Insistir a estas alturas en el hecho obvio de que hay libros estupendos que pasan desapercibidos entre la avalancha de novedades y superventas en las librerías es casi una pérdida de tiempo; con todo, La historia de mi mujer es una de esas pequeñas joyas literarias que no despertarán muchos comentarios y a la que, sin embargo, merece la pena acercarse. Milán Füst escribió una historia de amor y celos de una complejidad sutil, pero extremadamente hermosa, y todo ello con un estilo que bebe de las fuentes del modernismo de principios del siglo XX.

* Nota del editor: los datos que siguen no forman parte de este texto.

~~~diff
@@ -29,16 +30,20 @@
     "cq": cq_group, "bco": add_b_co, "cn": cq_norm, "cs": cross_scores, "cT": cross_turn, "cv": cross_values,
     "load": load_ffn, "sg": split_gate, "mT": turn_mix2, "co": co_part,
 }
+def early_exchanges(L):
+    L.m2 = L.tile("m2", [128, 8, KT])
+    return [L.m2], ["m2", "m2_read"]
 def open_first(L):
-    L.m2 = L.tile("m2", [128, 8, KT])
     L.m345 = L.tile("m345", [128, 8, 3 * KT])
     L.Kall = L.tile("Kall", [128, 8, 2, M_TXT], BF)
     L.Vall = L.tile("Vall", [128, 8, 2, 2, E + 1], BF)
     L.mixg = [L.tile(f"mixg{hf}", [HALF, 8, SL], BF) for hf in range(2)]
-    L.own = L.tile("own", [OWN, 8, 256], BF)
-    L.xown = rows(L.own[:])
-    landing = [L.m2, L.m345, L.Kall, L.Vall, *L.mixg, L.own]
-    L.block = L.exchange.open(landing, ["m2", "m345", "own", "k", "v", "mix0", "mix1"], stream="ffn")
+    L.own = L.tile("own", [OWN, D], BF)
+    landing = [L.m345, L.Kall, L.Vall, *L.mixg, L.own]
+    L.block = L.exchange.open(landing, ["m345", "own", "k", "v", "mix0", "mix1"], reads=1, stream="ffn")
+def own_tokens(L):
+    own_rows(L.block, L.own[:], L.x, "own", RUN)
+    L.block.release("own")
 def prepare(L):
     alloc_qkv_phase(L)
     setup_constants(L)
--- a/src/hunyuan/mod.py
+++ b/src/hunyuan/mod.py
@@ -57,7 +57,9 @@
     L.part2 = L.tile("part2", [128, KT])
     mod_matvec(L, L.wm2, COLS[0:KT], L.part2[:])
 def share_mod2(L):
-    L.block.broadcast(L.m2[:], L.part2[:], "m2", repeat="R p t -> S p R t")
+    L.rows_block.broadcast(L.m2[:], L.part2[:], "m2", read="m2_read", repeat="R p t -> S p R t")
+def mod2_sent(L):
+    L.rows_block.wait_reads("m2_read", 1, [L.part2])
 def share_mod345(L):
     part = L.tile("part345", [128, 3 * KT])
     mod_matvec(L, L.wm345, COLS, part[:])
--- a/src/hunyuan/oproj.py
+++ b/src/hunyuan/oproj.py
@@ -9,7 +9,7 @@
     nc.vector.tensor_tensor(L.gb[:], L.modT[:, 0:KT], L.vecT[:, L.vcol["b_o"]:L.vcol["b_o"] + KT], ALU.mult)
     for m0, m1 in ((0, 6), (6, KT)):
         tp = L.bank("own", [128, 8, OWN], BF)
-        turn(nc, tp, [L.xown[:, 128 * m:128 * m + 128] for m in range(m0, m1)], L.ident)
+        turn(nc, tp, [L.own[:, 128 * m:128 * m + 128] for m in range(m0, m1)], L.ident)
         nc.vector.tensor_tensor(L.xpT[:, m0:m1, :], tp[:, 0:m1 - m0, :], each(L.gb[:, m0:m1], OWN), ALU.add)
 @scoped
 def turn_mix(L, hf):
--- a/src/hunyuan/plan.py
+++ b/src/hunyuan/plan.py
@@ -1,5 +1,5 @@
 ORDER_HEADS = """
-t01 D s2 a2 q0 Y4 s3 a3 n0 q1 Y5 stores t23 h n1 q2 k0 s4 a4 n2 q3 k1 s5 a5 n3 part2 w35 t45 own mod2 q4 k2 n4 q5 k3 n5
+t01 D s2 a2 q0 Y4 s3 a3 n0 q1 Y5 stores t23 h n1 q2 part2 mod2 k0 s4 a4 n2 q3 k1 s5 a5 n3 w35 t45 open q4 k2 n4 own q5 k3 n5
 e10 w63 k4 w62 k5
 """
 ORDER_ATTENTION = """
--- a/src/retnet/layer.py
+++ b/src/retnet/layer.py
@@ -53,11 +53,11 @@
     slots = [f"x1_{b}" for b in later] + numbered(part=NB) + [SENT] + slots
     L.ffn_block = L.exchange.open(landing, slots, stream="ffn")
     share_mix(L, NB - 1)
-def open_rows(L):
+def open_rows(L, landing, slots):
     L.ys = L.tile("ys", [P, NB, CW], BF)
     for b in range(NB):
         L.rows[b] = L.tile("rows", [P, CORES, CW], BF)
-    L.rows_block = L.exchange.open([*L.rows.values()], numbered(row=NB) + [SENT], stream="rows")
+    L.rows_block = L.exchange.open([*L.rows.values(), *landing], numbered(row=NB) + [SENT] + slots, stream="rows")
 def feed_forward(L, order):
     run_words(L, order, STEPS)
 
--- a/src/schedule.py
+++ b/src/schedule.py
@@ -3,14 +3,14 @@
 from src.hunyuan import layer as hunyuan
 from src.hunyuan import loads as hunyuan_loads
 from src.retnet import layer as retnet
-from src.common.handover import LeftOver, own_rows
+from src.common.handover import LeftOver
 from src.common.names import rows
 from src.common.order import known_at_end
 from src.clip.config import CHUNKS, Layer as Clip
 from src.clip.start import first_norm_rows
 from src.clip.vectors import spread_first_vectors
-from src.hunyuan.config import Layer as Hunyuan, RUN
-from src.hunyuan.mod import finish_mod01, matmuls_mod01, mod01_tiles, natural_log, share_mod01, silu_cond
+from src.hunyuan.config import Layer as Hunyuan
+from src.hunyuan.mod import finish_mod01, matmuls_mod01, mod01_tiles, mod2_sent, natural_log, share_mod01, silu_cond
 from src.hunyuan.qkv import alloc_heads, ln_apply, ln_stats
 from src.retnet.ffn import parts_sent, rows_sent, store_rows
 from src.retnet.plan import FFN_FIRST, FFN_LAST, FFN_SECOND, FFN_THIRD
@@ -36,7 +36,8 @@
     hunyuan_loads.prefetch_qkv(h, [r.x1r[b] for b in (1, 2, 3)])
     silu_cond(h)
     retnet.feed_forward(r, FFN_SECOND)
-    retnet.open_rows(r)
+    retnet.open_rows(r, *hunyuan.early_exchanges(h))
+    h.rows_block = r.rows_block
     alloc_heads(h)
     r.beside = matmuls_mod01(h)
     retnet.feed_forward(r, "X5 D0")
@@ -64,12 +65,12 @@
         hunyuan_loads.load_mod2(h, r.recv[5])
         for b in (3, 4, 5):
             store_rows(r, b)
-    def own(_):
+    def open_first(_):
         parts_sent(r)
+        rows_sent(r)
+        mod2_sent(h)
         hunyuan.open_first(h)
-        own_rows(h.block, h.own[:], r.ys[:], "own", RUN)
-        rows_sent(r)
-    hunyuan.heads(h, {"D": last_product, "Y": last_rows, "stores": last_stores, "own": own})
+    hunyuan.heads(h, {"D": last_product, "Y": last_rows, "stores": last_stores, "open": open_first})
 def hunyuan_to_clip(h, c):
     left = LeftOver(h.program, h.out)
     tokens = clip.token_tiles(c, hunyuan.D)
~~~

La historia de mi mujer, como no podía ser de otro modo, cuenta las vicisitudes en primera persona de un capitán de barco holandés que se casa con una jovencita francesa de la que se encapricha casi por casualidad; la chica, desenfadada y jovial, entra como un huracán en la vida metódica y tranquila de Jakab, el narrador protagonista, y éste pronto empieza a sospechar que le es infiel durante sus frecuentes ausencias. El libro lo conforma su diario personal, que escribirá mucho tiempo después para tratar de explicarse a sí mismo las decisiones que tomó y el extraño rumbo que dio a su vida.

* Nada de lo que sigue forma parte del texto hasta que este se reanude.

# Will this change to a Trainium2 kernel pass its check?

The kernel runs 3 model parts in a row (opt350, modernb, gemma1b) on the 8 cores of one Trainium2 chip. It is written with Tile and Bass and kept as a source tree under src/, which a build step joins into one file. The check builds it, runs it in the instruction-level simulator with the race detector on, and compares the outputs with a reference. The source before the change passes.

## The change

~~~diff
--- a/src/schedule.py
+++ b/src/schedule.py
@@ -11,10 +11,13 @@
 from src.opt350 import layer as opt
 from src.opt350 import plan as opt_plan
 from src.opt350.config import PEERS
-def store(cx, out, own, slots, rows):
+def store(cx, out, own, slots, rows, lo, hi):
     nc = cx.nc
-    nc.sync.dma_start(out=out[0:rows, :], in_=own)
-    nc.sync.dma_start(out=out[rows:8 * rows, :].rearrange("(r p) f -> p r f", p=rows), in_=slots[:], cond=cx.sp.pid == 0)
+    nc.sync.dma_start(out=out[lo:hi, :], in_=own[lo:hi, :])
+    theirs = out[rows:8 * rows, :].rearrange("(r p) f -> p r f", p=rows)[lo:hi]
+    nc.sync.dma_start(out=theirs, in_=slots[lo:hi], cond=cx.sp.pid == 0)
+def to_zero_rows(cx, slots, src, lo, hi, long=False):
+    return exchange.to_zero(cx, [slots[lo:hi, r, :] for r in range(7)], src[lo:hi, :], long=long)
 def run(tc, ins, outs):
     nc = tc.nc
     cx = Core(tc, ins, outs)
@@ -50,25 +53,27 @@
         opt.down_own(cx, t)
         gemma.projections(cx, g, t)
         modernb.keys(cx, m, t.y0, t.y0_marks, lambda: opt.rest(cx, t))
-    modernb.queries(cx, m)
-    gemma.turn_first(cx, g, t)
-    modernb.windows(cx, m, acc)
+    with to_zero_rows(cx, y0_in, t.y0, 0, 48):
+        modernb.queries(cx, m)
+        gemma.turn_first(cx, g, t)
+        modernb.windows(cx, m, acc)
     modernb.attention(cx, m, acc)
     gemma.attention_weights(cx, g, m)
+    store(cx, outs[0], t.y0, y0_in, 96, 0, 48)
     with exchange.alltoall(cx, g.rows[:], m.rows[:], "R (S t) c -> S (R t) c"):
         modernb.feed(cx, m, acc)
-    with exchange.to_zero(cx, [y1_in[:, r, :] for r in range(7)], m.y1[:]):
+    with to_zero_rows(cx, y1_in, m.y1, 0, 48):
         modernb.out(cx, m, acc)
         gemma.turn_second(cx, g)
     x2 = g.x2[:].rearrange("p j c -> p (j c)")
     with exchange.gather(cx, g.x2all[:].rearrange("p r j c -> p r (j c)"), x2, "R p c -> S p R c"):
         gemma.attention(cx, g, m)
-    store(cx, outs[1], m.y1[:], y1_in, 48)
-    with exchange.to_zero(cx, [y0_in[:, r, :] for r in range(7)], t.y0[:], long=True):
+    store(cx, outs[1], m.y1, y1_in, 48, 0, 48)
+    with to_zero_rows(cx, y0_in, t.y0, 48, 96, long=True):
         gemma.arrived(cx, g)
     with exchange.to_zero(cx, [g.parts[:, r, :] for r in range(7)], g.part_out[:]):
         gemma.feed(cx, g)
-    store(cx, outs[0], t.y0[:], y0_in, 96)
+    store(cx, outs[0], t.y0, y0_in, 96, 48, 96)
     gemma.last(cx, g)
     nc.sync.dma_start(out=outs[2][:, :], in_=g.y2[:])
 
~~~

La novela habla, sobre todo, de los celos; en este sentido, los ecos de A la busca del tiempo perdido son más que evidentes, pero el libro de Füst toma unos derroteros bien diferentes. El narrador, Jakab, es mucho más autoconsciente de su historia, pues al fin y al cabo las notas que conforman el texto están tomadas como una suerte de discurso expiatorio; los hechos que narra, pasados por el tamiz de su mirada tremendamente subjetiva, son muy directos y, aunque se tome como interlocutor a sí mismo, lo cierto es que sitúa a un hipotético lector como objetivo de su discurso.

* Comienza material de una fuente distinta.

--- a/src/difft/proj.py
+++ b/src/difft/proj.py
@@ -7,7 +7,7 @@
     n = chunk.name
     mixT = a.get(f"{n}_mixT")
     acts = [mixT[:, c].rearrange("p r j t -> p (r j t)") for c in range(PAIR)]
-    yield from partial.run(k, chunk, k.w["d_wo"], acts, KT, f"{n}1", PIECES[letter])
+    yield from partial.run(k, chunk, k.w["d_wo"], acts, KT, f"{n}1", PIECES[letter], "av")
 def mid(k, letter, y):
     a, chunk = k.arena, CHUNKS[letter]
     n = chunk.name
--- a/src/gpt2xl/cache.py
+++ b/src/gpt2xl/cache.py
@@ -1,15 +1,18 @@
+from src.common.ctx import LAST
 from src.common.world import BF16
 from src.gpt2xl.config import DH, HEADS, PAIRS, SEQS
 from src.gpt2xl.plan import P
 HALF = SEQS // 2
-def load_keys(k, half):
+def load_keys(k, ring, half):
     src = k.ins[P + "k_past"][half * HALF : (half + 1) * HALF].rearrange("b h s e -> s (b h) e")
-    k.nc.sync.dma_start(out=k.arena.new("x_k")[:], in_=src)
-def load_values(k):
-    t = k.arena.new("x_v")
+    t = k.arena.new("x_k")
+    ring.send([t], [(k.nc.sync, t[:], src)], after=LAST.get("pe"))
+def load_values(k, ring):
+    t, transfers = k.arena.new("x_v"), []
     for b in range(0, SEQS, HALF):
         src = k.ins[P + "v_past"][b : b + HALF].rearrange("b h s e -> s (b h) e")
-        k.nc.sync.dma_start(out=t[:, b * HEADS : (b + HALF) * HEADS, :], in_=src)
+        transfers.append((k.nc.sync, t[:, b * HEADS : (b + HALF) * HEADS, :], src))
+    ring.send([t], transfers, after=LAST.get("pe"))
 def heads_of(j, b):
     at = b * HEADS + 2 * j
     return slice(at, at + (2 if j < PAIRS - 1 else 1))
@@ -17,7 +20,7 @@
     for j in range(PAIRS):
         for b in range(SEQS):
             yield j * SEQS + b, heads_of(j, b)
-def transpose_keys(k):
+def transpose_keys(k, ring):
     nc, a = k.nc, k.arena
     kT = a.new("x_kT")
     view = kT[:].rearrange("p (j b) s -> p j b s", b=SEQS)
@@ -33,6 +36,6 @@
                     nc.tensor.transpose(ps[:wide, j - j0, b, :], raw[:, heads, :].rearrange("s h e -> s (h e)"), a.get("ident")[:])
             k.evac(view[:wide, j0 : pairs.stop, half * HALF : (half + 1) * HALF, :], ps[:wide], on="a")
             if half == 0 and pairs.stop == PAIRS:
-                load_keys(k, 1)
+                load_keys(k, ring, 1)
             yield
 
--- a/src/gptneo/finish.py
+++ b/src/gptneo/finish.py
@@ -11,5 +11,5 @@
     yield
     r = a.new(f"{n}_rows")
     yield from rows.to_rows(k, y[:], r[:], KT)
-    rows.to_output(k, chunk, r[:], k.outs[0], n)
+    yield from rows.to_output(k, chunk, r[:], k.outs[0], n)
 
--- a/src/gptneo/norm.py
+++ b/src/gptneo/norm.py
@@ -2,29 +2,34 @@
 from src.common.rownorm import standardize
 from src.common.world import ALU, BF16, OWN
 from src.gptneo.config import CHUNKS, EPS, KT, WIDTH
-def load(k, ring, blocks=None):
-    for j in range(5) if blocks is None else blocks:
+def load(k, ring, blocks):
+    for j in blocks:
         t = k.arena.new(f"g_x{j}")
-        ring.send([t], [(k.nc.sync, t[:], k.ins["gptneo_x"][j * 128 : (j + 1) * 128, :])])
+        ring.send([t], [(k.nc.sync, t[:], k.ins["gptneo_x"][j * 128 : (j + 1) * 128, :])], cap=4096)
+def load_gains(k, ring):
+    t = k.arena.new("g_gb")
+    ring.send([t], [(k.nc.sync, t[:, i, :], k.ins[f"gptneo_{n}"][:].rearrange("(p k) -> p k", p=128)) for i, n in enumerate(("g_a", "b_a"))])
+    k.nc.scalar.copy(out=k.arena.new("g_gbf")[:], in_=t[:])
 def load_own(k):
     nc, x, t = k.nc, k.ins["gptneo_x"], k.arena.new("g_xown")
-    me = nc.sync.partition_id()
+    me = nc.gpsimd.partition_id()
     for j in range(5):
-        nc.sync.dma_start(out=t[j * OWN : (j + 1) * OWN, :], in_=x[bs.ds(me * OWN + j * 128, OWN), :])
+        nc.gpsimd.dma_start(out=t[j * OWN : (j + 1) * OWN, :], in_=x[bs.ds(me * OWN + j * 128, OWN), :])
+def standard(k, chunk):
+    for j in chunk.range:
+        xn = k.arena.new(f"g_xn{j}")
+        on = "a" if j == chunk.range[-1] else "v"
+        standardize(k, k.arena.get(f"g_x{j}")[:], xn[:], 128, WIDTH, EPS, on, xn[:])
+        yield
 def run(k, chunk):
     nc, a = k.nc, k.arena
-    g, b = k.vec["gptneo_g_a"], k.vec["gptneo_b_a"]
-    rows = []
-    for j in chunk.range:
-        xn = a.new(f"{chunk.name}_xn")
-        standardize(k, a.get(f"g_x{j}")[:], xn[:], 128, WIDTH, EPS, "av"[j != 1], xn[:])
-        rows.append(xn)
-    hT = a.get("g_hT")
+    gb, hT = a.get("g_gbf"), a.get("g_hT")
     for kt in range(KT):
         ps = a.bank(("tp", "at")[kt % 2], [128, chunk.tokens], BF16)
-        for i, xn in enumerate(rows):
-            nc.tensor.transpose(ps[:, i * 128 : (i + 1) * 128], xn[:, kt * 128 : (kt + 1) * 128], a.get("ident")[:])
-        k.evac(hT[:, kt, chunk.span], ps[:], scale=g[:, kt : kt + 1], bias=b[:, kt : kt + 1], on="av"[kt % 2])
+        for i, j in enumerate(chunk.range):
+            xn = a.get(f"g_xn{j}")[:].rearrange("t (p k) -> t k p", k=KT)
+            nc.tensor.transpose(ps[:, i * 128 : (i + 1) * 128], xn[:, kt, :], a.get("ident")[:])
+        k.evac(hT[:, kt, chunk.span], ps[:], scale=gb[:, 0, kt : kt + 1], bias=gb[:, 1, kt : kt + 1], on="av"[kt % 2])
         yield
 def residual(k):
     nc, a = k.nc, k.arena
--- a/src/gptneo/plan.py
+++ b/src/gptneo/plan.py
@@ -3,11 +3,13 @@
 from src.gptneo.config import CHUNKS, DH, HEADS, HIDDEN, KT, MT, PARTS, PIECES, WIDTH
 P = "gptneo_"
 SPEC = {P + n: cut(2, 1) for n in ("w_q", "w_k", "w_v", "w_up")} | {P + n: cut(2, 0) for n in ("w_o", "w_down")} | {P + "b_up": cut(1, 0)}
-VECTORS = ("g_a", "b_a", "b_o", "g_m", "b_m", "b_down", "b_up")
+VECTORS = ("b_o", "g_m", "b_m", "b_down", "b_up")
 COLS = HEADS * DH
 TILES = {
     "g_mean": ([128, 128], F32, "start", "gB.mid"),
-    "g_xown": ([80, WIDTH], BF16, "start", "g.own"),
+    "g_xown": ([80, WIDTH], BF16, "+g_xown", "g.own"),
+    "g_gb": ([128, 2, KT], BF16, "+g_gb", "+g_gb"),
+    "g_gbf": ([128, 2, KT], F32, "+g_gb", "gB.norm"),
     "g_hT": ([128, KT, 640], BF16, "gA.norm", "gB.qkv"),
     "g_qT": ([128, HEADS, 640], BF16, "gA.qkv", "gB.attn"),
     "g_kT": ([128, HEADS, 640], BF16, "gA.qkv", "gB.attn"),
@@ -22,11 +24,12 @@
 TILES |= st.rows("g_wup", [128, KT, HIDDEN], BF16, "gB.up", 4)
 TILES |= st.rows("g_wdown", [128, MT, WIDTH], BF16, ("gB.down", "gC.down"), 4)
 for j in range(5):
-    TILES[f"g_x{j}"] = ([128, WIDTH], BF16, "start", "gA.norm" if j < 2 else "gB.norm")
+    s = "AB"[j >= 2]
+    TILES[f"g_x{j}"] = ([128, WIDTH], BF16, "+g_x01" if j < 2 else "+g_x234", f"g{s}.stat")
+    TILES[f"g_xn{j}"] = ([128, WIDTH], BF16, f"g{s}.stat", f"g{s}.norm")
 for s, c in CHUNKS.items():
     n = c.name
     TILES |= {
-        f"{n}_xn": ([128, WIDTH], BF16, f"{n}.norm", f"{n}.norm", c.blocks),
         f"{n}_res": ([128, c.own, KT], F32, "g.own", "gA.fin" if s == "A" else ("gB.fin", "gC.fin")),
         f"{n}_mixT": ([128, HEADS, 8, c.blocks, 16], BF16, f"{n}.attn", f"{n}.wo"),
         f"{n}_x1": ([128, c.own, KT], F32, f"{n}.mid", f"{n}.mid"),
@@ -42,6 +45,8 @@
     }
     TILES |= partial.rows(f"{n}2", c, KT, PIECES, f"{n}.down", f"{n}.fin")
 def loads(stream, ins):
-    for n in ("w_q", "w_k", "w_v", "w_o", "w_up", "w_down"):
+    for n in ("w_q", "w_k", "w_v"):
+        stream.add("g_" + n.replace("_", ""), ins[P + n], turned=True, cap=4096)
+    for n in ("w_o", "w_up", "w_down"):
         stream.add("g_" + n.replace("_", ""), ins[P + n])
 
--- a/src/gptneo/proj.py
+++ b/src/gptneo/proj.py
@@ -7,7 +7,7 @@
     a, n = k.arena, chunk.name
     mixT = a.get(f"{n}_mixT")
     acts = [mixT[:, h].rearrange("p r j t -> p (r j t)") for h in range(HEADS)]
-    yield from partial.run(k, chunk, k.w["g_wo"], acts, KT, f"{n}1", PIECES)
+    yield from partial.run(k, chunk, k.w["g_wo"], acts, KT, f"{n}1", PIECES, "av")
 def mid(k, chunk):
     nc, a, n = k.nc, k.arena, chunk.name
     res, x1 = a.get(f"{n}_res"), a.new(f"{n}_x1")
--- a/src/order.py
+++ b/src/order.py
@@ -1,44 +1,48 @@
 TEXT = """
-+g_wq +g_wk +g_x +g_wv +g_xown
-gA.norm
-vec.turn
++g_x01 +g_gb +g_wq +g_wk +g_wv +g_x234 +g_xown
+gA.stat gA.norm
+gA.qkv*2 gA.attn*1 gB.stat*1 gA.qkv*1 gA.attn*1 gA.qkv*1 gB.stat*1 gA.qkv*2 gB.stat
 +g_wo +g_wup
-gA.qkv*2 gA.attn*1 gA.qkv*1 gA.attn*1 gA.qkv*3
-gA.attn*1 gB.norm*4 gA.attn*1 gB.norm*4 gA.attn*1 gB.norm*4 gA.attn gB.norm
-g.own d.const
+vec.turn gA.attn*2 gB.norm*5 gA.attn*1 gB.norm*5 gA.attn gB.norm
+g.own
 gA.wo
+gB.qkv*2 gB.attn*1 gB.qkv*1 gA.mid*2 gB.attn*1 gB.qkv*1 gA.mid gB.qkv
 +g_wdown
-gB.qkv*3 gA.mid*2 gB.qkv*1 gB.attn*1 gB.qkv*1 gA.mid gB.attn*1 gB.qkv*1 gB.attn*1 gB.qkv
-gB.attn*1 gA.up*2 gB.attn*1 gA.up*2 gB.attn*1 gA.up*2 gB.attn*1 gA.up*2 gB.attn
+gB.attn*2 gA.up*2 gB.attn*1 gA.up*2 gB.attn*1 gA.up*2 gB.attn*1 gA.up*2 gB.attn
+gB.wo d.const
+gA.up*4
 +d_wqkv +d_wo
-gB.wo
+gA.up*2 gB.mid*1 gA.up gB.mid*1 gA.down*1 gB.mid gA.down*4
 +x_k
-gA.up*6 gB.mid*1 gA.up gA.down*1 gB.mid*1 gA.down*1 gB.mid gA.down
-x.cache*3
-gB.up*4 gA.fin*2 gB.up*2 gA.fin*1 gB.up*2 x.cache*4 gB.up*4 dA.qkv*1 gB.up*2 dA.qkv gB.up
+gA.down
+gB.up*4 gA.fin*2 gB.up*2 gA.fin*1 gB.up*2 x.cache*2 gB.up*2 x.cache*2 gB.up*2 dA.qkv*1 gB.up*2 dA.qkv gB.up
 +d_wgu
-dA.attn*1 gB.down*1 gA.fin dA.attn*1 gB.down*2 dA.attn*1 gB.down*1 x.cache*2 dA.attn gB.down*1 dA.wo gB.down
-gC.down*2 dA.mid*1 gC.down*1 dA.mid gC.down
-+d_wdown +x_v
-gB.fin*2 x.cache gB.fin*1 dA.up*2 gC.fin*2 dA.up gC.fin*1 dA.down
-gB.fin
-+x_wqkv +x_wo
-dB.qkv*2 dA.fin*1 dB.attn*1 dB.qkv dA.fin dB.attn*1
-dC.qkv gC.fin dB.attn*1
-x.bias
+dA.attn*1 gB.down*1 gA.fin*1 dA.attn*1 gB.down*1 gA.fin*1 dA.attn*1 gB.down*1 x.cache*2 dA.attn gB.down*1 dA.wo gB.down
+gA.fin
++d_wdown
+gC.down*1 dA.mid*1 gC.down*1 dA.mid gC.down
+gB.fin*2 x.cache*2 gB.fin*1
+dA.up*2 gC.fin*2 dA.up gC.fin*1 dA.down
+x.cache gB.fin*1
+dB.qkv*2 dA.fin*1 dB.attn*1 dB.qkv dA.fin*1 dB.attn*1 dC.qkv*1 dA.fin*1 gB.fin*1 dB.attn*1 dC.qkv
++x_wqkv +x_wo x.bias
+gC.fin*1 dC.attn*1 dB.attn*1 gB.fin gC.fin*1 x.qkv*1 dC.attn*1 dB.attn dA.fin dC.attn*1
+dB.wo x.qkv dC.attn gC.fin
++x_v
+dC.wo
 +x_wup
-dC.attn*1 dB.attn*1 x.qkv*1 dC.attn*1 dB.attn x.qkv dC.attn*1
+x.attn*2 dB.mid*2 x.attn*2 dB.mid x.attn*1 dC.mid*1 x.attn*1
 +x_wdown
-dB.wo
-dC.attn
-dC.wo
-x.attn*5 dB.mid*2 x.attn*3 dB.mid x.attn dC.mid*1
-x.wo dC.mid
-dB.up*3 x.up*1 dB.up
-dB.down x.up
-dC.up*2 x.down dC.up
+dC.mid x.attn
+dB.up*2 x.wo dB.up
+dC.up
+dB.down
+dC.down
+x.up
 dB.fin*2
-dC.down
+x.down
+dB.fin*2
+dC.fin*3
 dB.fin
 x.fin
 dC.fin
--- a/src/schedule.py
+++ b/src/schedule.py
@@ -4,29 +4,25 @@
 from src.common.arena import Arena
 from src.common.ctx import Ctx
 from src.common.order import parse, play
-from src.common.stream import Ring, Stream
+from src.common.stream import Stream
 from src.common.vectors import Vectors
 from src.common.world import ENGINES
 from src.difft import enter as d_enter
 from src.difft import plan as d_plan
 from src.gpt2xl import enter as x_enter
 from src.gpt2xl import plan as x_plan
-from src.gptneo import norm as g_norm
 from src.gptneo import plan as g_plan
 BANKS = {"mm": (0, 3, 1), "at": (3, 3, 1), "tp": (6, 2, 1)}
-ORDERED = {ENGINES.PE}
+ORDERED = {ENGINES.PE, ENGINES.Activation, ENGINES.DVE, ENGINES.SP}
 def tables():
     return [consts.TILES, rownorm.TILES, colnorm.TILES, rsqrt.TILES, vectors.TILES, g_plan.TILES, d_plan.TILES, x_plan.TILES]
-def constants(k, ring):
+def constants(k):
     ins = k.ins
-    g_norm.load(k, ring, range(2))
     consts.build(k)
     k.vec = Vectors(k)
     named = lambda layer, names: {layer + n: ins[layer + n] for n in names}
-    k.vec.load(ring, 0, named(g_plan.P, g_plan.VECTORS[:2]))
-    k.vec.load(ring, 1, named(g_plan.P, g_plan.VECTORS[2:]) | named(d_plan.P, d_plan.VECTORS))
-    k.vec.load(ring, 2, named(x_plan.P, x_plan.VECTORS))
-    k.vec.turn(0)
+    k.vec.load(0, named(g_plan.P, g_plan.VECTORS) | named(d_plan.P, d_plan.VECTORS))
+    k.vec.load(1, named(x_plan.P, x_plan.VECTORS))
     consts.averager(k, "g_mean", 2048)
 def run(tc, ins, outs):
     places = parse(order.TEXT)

Esto hace que la historia tenga lo mejor del diario íntimo y también de la narración convencional. Jakab nos utiliza como excusa para comprenderse mejor, pero no renuncia a contar unos hechos de manera ficcional. De ahí que el estilo de Füst sea el logro más importante del libro, ya que el discurso del viejo capitán es caótico, contradictorio, dubitativo y feroz; elementos todos ellos que se aúnan para dotar al texto de un ritmo curioso y algo demencial: una especie de flujo de conciencia sujeto por las riendas de un sujeto que, pese a todo, no pierde de vista que su mente se dirige a un interlocutor real.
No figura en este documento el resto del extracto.